Though Amazon Inc. doesn’t make a habit of sharing its internally-produced software with the outside world, the large number of fellow web giants that had open-sourced their deep learning technology in recent months has apparently prompted a change of heart. And so the company quietly joined the fray yesterday with the release of a C++ library for developing neural networks that could make the task significantly faster than before for data scientists.
Dubbed DSSTNE, the framework owes its speed in large part to the parallelization mechanism that Amazon included under the hood to handle distributed processing. Most alternatives execute deep learning models by running separate copies of the code on each GPU at their disposal and synchronizing the activity using some sort of orchestration mechanism. Others will assign each major element of the algorithm to a different chip, which is slightly more efficient but still doesn’t make the most out of the available hardware. DSSTNE, in turn, implements an improved variation of the latter method to figure out the optimal number of calculations a given processor can handle and then distribute the load accordingly.

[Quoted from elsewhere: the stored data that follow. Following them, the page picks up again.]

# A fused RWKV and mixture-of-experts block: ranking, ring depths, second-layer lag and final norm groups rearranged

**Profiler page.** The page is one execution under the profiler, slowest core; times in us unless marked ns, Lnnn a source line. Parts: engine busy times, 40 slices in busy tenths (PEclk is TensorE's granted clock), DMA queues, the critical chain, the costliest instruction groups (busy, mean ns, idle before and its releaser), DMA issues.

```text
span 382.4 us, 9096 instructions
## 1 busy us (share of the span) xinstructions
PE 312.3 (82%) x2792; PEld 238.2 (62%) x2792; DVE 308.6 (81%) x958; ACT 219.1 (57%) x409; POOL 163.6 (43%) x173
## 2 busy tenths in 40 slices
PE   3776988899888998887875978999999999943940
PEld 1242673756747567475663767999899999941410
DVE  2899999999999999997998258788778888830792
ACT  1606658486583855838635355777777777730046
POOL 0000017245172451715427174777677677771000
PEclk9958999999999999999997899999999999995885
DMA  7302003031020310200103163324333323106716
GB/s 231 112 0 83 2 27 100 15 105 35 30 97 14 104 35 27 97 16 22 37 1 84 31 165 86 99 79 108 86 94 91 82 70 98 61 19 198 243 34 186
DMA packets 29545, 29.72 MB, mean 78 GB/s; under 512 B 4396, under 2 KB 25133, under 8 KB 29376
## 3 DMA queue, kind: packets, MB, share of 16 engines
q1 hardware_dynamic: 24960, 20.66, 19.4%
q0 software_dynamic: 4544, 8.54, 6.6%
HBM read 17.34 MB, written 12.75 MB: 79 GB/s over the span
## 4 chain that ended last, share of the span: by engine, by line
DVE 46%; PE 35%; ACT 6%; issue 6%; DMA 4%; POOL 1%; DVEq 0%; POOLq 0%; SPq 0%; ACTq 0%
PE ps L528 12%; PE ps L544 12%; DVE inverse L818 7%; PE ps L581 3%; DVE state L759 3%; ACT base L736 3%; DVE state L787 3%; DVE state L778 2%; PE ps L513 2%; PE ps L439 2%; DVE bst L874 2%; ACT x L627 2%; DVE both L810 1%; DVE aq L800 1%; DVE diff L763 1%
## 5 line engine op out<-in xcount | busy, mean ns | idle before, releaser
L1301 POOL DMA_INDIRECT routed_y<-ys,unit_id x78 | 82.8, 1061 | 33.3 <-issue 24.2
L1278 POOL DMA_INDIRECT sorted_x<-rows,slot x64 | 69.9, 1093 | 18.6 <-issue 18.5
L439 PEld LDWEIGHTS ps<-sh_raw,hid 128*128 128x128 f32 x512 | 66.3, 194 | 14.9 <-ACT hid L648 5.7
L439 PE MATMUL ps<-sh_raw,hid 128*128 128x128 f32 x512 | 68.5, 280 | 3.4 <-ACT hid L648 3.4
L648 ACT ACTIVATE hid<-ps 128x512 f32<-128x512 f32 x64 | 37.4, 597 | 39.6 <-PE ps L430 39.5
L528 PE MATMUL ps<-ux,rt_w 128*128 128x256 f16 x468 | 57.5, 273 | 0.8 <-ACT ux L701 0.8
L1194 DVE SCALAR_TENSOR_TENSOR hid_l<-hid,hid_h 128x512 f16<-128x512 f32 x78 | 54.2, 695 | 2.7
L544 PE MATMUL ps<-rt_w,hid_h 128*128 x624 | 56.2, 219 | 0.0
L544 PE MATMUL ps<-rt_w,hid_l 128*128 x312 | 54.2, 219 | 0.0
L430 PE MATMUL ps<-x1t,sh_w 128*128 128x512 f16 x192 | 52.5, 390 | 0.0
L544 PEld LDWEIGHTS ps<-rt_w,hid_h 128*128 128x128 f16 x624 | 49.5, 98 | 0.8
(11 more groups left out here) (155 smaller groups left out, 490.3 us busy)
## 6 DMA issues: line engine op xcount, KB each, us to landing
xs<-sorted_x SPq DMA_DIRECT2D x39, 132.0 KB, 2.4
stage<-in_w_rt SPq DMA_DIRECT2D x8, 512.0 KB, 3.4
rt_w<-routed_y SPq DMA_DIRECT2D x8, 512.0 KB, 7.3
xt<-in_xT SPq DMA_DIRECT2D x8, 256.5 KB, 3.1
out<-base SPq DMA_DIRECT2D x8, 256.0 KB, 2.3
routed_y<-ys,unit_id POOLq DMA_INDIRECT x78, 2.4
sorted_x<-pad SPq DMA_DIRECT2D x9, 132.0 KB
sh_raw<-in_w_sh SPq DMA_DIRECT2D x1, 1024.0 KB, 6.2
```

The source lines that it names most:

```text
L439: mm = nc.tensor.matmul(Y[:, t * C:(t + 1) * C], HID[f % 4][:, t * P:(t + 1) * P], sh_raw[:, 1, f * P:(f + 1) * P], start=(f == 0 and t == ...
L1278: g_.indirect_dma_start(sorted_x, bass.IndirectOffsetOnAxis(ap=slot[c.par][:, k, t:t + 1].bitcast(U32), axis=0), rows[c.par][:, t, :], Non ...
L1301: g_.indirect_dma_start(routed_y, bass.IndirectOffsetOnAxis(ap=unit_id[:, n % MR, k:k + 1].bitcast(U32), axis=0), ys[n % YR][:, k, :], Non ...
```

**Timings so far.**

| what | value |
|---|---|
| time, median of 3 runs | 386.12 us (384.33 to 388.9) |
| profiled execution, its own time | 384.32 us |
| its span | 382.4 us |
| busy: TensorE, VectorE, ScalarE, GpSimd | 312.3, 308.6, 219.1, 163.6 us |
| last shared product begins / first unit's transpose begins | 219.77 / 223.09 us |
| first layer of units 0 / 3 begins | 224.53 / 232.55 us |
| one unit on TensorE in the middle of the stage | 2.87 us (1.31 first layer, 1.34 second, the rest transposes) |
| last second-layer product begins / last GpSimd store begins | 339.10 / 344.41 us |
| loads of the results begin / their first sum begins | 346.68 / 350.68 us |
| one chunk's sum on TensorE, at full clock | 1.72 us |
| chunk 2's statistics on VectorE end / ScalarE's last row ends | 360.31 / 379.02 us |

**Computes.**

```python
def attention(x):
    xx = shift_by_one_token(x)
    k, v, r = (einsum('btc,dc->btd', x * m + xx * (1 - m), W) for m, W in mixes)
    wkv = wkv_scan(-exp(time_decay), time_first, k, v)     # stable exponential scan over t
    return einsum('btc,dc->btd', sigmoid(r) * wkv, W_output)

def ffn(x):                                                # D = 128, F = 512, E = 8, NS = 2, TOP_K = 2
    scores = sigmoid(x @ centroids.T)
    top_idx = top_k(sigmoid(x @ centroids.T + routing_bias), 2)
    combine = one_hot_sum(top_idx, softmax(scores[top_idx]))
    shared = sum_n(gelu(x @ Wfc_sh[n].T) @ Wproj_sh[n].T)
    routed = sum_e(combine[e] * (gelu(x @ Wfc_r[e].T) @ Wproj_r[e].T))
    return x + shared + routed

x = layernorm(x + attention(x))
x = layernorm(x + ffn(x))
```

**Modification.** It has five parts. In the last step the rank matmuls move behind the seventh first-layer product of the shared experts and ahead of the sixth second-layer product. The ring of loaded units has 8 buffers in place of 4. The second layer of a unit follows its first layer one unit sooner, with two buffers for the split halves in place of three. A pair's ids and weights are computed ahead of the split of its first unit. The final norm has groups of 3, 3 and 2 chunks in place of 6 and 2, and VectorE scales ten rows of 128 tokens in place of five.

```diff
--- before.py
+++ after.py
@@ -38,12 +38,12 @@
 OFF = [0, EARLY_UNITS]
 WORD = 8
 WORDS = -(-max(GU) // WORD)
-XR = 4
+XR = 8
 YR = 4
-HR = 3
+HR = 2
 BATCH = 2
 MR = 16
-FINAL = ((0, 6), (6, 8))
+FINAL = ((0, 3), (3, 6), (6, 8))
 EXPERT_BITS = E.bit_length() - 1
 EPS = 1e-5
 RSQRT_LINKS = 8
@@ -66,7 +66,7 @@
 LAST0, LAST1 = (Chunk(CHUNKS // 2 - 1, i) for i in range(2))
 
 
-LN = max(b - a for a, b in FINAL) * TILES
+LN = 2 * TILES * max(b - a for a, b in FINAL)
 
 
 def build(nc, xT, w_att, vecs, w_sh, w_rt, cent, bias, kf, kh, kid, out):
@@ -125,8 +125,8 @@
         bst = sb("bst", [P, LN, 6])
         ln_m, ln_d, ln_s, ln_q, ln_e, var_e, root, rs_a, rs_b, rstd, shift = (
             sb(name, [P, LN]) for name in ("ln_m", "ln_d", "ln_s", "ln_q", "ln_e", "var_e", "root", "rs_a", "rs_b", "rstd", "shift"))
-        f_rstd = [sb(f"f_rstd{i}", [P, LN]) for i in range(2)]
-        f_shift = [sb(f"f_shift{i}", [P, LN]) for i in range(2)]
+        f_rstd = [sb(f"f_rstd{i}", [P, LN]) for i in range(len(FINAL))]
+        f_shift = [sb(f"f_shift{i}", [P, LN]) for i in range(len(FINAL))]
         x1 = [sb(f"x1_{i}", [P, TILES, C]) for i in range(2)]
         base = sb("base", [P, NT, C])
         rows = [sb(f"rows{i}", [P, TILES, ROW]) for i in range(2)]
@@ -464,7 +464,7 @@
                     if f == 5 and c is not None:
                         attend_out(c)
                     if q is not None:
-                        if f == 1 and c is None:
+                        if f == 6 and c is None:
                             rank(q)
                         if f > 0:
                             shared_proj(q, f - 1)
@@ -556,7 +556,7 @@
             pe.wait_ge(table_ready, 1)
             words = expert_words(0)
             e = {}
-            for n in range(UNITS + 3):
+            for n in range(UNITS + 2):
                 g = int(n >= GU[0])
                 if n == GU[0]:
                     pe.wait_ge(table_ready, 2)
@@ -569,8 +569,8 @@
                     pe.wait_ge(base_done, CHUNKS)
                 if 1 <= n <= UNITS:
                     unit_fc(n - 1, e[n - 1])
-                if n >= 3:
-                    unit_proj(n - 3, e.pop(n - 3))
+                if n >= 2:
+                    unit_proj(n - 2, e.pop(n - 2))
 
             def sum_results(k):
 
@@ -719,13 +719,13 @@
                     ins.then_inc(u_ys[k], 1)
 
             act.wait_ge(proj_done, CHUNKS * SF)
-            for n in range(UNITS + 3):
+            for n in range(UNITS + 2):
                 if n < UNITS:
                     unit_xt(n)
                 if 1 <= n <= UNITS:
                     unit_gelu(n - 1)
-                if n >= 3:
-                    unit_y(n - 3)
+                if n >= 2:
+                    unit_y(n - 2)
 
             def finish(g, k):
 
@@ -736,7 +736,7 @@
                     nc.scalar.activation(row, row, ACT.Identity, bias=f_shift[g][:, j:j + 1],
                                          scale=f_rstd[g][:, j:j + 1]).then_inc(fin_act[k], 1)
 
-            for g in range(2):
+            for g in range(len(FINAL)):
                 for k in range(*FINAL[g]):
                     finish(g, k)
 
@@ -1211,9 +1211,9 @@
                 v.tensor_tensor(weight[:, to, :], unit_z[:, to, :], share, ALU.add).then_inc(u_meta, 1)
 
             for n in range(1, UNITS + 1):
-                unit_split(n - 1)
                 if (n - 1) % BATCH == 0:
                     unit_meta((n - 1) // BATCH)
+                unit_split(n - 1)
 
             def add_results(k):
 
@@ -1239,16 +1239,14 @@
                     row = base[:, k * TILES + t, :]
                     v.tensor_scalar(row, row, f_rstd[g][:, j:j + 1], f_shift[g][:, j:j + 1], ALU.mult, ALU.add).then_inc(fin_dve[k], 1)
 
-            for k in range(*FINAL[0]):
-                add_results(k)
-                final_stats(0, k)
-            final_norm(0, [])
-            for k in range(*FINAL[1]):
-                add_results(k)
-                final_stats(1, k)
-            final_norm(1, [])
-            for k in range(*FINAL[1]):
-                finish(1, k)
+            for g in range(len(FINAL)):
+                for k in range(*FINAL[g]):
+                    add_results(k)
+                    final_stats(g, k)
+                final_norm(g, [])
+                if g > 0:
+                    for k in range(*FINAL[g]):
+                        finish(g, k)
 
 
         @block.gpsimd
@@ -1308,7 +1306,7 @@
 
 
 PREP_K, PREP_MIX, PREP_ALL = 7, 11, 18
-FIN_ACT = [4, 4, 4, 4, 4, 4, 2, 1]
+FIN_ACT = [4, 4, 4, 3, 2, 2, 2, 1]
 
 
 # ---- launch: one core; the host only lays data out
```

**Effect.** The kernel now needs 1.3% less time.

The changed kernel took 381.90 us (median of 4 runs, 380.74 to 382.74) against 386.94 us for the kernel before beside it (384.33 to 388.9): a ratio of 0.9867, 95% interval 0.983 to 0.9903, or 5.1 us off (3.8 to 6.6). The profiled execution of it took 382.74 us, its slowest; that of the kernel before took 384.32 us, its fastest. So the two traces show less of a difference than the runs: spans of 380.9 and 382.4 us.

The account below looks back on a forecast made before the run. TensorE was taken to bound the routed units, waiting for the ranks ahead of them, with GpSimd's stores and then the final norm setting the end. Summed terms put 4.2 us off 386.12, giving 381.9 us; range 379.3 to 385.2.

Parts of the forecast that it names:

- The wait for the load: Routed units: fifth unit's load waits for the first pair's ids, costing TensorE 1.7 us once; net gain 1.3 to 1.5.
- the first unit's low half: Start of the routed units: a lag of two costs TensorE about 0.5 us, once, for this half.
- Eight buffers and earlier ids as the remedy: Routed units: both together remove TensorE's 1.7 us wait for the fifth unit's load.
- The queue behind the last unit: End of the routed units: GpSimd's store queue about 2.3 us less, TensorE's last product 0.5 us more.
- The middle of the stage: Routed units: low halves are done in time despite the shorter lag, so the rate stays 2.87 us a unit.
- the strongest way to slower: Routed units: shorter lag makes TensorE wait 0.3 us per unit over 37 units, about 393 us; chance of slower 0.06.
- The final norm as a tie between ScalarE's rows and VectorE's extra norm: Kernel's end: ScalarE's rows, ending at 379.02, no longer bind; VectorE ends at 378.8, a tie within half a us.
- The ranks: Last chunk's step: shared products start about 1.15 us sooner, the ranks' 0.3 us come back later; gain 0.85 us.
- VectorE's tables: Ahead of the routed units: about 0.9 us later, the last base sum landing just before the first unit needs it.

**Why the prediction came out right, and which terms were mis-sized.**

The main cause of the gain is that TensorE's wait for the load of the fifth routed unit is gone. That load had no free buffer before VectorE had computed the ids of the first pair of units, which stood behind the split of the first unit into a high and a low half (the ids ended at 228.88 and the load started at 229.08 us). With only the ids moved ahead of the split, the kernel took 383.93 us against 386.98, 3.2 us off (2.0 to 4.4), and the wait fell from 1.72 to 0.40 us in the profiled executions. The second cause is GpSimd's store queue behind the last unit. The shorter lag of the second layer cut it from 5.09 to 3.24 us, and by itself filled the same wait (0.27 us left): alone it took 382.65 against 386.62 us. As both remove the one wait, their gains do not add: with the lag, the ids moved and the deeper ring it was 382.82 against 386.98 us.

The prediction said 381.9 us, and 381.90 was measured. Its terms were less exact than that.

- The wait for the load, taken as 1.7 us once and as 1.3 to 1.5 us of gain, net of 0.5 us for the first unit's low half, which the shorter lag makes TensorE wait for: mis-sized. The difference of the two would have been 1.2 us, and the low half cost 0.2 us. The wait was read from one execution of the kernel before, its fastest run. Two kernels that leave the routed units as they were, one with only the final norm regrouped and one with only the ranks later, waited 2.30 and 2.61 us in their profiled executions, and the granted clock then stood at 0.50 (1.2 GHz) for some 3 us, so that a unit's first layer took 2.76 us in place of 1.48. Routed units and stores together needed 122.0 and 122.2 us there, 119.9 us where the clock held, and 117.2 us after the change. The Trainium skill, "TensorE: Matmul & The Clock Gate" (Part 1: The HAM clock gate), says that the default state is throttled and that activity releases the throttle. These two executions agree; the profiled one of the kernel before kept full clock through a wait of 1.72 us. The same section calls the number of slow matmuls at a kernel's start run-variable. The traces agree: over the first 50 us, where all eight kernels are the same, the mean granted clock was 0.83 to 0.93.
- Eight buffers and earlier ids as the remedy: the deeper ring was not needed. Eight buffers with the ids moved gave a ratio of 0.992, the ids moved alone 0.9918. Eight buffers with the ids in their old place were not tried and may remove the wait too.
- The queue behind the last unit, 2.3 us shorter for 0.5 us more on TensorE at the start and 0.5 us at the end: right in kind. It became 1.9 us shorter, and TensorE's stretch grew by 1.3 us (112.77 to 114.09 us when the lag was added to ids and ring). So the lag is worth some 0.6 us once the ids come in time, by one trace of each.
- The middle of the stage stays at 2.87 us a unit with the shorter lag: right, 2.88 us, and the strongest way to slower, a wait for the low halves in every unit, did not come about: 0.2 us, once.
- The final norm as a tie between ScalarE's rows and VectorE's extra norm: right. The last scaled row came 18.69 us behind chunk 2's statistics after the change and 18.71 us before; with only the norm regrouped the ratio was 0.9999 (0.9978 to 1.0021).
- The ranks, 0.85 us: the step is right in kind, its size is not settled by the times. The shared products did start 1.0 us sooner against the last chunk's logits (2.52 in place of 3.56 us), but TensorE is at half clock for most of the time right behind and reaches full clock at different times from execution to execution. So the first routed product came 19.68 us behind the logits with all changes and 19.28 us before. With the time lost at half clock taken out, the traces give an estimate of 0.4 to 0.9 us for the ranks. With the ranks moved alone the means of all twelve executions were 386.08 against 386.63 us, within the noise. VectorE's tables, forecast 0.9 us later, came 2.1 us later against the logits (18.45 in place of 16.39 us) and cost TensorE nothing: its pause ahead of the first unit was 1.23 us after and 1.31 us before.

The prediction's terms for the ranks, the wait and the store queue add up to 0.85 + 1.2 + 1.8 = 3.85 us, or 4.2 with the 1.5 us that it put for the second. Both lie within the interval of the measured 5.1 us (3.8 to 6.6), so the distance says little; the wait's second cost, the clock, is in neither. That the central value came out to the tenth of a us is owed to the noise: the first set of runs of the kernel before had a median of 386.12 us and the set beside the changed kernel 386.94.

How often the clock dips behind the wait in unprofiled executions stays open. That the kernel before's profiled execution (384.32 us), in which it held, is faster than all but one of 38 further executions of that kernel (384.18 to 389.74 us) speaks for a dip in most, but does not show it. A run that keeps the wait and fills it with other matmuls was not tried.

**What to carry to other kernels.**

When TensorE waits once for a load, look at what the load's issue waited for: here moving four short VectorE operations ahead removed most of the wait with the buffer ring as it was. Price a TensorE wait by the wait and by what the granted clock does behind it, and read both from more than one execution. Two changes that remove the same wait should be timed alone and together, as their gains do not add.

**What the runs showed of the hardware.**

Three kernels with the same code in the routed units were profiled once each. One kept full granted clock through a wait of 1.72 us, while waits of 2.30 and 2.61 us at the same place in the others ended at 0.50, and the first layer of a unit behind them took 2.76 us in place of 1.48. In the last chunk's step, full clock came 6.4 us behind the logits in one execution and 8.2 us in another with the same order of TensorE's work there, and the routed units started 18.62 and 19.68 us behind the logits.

The resulting performance improvement becomes especially pronounced when the framework is used to analyze so-called sparse datasets that are missing a lot of details. Amazon optimized DSSTNE for handling partial information to help speed the creation of recommendation engines, which typically don’t have access to all the information they’re programmed to weigh. The product suggestion feature on the retail giant’s website, for instance, can’t take a visitor’s buying history into account if they’re not logged into their account. Meanwhile, search applications will be able to exploit the framework as well to deal with the semantic gaps that often appear in user queries.
Amazon also plans on adding support for image and speech recognition algorithms later down the road in an effort to broaden the appeal of DSSTNE even further. The library already poses a threat to existing deep learning engines: The retail giant claims that it outperformed Alphabet Inc.’s popular TensorFlow system by 2.1 times during an internal benchmark test.